Beranda / Parlemen Kita / Utang Pemerintah Capai Rp8.262 Triliun, Hentikan Proyek Mercusuar

Utang Pemerintah Capai Rp8.262 Triliun, Hentikan Proyek Mercusuar

Selasa, 02 Juli 2024 15:30 WIB

Font: Ukuran: - +

Anggota Komisi XI DPR RI Ecky Awal Mucharam menilai jika kondisi menurunnya penerimaan negara yang disebabkan anjloknya harga komoditas terus berlangsung, maka dikhawatirkan beban utang akan terus bertambah. [Foto: Arief/Man]


DIALEKSIS.COM | Jakarta - Anggota Komisi XI DPR RI Ecky Awal Mucharam menilai jika kondisi menurunnya penerimaan negara yang disebabkan anjloknya harga komoditas terus berlangsung, maka dikhawatirkan beban utang akan terus bertambah. 

Ecky merinci bahwa saat ini, utang pemerintah sudah sekitar Rp8.262 triliun.
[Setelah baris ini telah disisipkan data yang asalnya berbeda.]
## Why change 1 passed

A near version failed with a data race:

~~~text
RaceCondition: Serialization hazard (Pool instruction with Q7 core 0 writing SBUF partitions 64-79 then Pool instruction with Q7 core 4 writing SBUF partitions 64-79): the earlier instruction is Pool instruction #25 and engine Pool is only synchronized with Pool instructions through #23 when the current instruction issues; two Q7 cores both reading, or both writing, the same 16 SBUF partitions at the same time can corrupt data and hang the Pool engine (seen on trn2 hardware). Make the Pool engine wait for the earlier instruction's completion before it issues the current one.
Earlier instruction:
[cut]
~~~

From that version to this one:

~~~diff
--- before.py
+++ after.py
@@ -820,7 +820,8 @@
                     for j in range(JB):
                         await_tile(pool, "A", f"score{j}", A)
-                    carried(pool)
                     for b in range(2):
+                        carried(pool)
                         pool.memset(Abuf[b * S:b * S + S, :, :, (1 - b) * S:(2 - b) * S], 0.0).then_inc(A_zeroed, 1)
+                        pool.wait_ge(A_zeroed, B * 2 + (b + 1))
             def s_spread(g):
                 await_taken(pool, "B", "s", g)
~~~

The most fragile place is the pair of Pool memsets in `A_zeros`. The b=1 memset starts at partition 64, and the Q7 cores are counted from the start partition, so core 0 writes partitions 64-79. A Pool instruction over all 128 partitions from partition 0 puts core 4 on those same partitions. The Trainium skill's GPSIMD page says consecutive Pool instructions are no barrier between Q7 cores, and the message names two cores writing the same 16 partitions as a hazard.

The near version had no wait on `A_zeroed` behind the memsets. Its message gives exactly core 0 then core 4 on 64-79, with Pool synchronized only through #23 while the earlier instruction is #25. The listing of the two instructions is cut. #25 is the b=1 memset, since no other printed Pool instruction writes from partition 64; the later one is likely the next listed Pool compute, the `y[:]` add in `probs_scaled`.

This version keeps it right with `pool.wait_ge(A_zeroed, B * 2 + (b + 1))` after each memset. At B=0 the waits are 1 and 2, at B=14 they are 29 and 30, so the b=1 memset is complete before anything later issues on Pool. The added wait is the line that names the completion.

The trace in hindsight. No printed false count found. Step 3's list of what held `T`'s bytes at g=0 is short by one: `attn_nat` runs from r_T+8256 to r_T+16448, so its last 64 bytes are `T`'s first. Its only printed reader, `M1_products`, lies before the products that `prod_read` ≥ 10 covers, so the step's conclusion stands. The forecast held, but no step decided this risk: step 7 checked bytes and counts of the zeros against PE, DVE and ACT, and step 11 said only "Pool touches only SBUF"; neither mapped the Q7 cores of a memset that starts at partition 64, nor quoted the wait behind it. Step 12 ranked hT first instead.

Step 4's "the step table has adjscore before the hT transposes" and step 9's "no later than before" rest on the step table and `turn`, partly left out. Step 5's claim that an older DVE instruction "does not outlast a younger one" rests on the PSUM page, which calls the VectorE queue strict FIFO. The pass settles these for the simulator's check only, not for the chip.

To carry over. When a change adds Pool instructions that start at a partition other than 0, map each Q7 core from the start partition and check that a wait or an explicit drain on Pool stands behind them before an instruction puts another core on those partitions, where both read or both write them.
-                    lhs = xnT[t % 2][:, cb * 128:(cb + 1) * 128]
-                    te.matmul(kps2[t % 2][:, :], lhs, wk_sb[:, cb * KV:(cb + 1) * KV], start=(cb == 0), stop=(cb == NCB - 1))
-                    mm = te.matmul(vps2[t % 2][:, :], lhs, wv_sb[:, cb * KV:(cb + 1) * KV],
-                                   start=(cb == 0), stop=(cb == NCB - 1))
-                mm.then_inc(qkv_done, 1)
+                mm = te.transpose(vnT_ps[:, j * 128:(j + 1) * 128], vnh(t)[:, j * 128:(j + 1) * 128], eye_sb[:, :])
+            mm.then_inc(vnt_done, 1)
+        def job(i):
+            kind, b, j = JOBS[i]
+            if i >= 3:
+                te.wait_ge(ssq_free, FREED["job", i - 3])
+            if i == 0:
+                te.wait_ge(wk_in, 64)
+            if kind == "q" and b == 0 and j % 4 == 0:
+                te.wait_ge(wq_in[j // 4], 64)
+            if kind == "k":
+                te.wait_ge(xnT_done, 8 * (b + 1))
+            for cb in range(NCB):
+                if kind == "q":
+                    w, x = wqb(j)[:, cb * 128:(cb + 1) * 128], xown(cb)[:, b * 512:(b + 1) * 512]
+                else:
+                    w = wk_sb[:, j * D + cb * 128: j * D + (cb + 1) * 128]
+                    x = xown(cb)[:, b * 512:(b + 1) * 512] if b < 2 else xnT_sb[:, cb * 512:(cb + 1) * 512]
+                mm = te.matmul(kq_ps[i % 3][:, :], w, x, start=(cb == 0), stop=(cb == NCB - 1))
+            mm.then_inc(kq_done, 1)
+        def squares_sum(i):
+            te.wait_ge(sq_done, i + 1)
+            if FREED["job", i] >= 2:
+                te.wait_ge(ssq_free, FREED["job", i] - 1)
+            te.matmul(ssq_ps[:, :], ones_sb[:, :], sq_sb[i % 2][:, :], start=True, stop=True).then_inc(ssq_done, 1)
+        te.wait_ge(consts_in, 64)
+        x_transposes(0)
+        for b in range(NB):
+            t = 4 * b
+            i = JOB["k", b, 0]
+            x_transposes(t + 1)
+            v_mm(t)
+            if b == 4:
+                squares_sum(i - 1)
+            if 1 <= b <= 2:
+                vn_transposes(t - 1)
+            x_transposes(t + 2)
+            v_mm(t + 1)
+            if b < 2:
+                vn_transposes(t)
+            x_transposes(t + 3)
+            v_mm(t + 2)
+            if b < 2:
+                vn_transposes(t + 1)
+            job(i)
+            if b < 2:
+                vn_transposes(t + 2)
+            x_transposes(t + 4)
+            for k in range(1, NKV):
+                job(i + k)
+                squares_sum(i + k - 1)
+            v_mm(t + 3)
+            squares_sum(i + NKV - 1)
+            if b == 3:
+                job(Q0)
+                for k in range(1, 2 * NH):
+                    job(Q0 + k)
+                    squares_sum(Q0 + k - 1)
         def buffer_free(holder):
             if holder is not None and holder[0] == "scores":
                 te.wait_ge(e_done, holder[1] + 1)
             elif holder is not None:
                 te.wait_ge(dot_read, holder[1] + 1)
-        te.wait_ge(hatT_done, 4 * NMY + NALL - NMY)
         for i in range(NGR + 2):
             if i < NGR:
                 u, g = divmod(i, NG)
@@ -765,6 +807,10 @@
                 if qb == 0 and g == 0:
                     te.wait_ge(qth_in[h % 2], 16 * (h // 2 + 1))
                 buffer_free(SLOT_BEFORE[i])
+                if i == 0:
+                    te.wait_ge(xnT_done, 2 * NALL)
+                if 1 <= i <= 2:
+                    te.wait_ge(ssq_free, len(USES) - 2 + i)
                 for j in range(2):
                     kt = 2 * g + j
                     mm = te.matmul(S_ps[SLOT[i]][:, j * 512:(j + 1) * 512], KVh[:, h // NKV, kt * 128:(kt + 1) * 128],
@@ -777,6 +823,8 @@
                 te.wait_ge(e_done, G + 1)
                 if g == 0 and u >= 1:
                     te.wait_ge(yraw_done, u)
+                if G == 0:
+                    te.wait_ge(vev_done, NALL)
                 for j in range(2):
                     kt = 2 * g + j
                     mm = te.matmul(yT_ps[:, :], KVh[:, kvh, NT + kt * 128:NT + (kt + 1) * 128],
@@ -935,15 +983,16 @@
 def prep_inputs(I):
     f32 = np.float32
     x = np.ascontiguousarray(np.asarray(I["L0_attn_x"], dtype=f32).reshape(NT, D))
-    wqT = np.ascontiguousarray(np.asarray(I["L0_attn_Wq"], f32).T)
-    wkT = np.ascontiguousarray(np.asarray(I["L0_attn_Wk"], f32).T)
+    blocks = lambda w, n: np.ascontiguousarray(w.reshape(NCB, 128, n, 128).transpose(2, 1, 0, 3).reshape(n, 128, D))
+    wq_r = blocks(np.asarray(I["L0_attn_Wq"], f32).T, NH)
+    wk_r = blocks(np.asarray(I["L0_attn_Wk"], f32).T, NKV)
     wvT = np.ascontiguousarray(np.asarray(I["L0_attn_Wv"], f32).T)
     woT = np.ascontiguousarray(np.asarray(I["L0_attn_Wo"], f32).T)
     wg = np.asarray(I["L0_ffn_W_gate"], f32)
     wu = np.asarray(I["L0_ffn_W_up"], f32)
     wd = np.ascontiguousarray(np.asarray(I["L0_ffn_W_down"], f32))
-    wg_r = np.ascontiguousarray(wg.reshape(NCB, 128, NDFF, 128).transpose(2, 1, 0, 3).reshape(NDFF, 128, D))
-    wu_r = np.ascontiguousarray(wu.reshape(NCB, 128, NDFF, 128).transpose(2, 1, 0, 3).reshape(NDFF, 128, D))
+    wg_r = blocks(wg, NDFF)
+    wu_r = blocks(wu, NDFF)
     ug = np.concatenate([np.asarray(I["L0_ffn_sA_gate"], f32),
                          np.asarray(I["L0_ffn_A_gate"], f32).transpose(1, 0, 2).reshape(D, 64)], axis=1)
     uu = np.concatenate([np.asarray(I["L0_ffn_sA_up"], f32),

Peningkatan tersebut, menurutnya, bahkan mencapai lebih dari Rp5.000 triliun sejak 2014.

“Jika proyek-proyek mercusuar terus jalan, dan penerimaan terus merosot karena komoditas mulai menurun, maka beban utang akan terus bertambah. Bahkan, untuk pembayaran bunga saja pada 2024 sudah mencapai 15 persen dari total belanja negara. Saya khawatir bukan hanya soal utang yang terus meningkat, namun juga persoalan crowding out dana publik. Sentimen suku bunga the Fed akan memiliki konsekuensi pada peningkatan tingkat yield SBN. Hal ini akan berdampak pada peningkatan beban bunga pada masa yang akan datang,” jelas Ecky Awal dalam keterangan tertulisnya, Selasa (2/7/2024).

Untuk itu, imbuh Ecky, pihaknya mendorong spending better dalam belanja negara. Pemerintah perlu menghentikan pengeluaran yang tidak perlu seperti proyek-proyek mercusuar yang bukan menjadi prioritas.

“Berikutnya, pertebal bantalan sosial bagi masyarakat miskin dan rentan. Kenaikan harga pangan, energi, dan listrik punya dampak instan dalam memukul masyarakat miskin dan mereka yang rentan untuk jatuh dalam jurang kemiskinan,” ujarnya.

Prioritas fiskal secara total, imbuh Ecky, harus dialokasikan untuk membantu masyarakat tersebut. Anggaran belanja sosial perlu ditambah, salah satu yang menjadi perhatian adalah subsidi upah dan bantuan langsung bagi buruh dan pekerja informal di sektor pertanian. Di tengah gejolak harga pangan, bantalan tersebut menjadi penting.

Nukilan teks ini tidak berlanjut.